YOUR TASK
Repeat the records below exactly, beginning at the first line and finishing with the line that contains "v = jnp.var(x, axis=axis, keepdims=True)".

TASK INPUTS
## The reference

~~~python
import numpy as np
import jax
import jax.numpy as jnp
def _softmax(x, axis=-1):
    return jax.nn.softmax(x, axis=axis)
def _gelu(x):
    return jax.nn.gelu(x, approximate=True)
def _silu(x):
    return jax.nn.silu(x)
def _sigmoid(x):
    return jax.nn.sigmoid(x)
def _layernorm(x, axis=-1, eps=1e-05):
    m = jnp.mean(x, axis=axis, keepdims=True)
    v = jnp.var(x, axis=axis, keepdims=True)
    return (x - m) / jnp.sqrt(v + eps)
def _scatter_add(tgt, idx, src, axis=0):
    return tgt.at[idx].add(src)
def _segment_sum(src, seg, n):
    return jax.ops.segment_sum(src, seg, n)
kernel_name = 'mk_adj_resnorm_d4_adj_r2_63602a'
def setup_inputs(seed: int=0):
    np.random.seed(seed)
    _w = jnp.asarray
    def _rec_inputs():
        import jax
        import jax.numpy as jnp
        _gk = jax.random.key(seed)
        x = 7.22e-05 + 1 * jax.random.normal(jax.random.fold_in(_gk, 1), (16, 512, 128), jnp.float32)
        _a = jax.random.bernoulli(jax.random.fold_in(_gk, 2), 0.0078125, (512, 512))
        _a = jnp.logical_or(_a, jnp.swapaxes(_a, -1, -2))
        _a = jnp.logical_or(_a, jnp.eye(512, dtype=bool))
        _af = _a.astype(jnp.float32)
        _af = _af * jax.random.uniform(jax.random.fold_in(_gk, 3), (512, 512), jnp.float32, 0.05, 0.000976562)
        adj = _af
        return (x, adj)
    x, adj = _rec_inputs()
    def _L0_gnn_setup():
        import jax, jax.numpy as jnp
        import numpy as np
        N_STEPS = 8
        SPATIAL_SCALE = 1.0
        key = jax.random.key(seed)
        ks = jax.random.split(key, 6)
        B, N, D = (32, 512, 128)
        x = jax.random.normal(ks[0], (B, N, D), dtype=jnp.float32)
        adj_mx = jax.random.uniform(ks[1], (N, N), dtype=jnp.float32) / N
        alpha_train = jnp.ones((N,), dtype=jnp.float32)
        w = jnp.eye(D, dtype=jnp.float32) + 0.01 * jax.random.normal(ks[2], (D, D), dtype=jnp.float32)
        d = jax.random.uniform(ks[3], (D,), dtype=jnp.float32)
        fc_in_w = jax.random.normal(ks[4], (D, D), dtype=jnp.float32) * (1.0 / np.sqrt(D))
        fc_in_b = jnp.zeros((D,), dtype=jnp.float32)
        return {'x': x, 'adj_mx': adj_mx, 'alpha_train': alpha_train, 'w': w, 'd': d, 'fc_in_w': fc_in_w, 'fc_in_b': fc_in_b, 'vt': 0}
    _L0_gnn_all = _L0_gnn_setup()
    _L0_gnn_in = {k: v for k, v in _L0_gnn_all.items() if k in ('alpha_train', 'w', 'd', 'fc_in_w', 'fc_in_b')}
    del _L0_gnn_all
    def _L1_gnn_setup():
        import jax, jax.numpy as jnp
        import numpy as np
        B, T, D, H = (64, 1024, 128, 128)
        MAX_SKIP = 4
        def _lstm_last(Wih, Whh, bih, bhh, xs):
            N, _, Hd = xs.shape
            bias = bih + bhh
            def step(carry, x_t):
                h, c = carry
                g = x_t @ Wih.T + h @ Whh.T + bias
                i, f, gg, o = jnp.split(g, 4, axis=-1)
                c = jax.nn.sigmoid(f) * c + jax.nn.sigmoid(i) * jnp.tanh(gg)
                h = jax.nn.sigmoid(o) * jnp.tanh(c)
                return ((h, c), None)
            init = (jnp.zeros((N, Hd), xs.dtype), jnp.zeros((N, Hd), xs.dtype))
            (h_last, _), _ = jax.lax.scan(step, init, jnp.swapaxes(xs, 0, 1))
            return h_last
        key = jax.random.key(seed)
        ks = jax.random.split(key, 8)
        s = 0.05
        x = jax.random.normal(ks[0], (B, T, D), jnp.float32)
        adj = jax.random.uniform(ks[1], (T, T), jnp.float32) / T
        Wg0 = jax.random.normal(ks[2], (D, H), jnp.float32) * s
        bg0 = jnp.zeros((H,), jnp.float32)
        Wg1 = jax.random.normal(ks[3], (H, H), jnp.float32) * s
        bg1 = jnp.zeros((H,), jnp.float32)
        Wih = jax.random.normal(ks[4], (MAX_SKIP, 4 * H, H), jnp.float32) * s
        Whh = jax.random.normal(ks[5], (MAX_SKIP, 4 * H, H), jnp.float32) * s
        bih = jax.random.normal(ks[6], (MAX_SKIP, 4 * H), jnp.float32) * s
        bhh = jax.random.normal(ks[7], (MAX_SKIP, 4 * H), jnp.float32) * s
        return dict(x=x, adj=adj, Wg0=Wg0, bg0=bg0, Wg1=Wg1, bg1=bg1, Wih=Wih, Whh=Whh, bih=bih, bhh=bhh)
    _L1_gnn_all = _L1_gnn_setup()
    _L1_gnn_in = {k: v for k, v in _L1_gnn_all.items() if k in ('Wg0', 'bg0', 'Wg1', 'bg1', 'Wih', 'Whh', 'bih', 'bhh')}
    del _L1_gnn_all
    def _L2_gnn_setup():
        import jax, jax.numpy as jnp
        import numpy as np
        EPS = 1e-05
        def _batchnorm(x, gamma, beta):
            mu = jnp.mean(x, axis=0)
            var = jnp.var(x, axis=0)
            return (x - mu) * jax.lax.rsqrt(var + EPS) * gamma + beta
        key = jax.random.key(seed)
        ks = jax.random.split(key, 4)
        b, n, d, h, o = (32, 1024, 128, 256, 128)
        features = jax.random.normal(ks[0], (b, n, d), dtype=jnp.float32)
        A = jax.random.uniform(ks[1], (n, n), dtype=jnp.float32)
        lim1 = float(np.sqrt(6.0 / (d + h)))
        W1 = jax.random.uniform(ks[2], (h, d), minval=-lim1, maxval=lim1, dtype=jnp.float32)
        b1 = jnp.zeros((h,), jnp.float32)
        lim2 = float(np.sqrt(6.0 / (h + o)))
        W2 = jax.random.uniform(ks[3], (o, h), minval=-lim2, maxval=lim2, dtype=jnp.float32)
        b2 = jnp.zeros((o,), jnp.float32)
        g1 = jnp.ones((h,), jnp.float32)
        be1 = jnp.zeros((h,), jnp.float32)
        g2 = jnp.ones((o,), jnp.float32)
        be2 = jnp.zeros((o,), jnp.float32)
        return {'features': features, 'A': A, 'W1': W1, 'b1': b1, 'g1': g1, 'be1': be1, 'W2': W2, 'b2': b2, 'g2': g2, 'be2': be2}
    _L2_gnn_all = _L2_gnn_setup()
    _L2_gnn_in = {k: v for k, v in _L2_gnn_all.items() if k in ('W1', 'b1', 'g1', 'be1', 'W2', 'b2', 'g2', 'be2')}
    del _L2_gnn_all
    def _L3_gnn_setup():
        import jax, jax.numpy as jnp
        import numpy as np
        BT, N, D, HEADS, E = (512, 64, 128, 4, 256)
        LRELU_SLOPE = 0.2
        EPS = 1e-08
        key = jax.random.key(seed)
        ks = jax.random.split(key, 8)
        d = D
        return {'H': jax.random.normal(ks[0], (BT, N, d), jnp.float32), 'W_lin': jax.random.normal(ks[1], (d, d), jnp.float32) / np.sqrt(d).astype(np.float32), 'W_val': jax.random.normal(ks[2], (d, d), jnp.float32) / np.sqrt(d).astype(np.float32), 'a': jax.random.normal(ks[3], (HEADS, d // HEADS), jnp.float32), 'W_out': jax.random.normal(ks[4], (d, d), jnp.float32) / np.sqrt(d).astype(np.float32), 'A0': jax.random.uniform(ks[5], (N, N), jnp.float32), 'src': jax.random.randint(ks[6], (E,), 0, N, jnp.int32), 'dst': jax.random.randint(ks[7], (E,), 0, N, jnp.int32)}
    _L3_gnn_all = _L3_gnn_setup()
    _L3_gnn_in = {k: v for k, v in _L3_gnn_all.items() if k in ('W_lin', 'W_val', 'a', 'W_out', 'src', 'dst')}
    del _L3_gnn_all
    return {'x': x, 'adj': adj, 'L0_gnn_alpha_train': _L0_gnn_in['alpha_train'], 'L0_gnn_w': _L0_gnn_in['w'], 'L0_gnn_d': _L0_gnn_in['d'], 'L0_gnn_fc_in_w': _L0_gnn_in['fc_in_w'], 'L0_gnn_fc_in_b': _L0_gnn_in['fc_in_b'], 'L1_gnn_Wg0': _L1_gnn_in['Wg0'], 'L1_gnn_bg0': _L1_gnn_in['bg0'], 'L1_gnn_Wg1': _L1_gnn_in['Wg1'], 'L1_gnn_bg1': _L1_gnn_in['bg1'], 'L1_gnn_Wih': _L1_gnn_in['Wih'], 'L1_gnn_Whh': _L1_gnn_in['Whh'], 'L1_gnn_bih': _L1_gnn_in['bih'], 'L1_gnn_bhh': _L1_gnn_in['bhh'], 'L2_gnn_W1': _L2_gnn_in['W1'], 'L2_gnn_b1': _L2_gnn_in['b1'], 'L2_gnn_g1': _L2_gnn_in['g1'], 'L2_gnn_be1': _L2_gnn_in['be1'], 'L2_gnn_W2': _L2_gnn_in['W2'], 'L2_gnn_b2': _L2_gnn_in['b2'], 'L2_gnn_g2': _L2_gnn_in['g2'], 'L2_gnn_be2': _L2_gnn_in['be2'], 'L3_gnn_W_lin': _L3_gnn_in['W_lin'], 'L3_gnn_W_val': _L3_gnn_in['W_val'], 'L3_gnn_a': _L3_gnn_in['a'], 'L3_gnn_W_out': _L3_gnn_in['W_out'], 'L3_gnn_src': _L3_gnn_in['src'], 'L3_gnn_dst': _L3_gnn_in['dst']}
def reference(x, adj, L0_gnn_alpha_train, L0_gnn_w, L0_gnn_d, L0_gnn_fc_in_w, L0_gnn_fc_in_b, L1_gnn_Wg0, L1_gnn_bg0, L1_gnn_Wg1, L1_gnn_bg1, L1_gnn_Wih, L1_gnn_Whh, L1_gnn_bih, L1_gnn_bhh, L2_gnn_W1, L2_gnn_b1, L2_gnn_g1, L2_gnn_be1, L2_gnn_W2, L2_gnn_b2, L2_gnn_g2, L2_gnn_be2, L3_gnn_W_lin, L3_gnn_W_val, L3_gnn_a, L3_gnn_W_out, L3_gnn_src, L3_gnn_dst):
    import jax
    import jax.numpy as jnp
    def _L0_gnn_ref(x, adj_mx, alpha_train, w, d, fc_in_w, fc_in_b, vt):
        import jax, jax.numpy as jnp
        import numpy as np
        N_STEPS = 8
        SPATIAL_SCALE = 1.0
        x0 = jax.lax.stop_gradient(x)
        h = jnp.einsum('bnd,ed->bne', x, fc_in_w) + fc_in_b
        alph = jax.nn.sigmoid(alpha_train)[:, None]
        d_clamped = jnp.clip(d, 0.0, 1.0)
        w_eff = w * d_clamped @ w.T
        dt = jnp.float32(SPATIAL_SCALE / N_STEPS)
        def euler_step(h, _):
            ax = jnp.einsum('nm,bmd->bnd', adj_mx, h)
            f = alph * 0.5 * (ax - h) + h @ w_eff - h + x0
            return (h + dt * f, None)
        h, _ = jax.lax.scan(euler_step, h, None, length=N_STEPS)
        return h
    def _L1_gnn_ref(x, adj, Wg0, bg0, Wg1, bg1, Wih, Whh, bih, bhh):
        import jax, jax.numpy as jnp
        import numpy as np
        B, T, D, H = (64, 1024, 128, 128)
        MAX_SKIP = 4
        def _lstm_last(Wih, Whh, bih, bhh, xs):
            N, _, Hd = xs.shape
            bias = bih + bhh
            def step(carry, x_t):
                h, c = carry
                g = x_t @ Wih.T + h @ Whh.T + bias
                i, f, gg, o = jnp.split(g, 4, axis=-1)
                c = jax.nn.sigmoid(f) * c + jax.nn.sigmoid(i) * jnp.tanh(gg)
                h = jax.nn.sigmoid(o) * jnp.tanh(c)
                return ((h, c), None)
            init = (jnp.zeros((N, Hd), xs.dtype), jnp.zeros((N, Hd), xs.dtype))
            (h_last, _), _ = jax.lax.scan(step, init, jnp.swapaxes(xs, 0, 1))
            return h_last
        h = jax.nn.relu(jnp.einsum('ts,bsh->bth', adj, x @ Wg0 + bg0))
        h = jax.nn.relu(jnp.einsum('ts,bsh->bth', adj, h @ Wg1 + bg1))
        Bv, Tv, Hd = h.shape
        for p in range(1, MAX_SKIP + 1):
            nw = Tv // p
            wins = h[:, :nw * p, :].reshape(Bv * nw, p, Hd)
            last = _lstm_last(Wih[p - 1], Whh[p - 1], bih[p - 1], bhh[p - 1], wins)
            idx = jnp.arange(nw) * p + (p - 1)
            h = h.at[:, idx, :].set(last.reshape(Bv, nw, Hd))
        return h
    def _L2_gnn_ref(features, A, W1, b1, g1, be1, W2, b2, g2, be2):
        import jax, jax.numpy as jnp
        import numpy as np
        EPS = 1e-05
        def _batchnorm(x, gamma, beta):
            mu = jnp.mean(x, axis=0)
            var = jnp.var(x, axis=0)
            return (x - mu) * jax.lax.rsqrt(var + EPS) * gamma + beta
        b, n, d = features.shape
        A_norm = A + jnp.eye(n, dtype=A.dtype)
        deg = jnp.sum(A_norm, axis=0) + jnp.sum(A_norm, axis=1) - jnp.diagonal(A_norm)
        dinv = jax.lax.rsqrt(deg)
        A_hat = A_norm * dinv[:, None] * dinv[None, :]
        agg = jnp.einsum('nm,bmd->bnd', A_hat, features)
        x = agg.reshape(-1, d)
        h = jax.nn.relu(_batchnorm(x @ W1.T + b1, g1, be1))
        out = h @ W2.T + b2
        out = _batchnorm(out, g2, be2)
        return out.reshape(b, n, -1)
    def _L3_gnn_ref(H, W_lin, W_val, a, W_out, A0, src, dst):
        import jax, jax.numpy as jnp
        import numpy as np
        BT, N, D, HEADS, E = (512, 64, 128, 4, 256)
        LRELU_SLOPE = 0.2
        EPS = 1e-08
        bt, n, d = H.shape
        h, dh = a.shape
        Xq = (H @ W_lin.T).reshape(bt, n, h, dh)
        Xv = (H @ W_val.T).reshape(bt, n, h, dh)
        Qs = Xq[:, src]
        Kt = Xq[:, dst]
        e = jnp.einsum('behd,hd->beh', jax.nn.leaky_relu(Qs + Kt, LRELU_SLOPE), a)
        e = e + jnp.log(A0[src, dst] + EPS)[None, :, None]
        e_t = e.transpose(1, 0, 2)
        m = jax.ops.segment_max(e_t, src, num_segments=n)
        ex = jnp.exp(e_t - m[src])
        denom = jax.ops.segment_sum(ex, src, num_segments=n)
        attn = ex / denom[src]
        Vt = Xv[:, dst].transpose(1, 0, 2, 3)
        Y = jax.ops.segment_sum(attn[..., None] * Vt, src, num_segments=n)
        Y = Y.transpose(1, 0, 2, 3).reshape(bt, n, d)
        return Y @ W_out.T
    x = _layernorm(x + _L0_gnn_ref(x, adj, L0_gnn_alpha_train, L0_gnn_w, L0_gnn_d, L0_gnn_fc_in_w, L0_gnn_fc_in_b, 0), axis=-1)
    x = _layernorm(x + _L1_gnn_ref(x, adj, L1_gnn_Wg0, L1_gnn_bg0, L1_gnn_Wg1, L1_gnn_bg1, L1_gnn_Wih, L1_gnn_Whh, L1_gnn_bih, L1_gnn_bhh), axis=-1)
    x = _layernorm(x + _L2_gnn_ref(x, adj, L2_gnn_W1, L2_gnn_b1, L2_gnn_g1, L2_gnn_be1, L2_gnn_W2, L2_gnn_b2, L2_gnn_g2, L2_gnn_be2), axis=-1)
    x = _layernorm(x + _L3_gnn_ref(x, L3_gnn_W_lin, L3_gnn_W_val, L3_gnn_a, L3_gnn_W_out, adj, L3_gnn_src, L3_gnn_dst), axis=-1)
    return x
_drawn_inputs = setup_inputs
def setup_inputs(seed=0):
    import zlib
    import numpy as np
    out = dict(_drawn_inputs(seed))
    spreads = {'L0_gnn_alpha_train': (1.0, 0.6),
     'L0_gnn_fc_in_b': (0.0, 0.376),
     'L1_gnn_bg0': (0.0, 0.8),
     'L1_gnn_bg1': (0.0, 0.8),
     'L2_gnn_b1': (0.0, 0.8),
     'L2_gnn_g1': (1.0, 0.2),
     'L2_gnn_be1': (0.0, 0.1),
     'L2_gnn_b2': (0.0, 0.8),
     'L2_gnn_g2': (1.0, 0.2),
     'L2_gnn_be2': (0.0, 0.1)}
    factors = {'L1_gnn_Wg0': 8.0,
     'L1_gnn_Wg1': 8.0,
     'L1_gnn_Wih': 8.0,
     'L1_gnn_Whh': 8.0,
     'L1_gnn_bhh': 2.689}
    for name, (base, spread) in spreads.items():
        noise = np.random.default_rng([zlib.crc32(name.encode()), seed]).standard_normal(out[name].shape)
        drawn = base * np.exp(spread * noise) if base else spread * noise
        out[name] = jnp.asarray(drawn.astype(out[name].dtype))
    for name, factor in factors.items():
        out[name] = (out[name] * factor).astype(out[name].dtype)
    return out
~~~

OUTPUT OF THE EXERCISE
## The reference

~~~python
import numpy as np
import jax
import jax.numpy as jnp
def _softmax(x, axis=-1):
    return jax.nn.softmax(x, axis=axis)
def _gelu(x):
    return jax.nn.gelu(x, approximate=True)
def _silu(x):
    return jax.nn.silu(x)
def _sigmoid(x):
    return jax.nn.sigmoid(x)
def _layernorm(x, axis=-1, eps=1e-05):
    m = jnp.mean(x, axis=axis, keepdims=True)
    v = jnp.var(x, axis=axis, keepdims=True)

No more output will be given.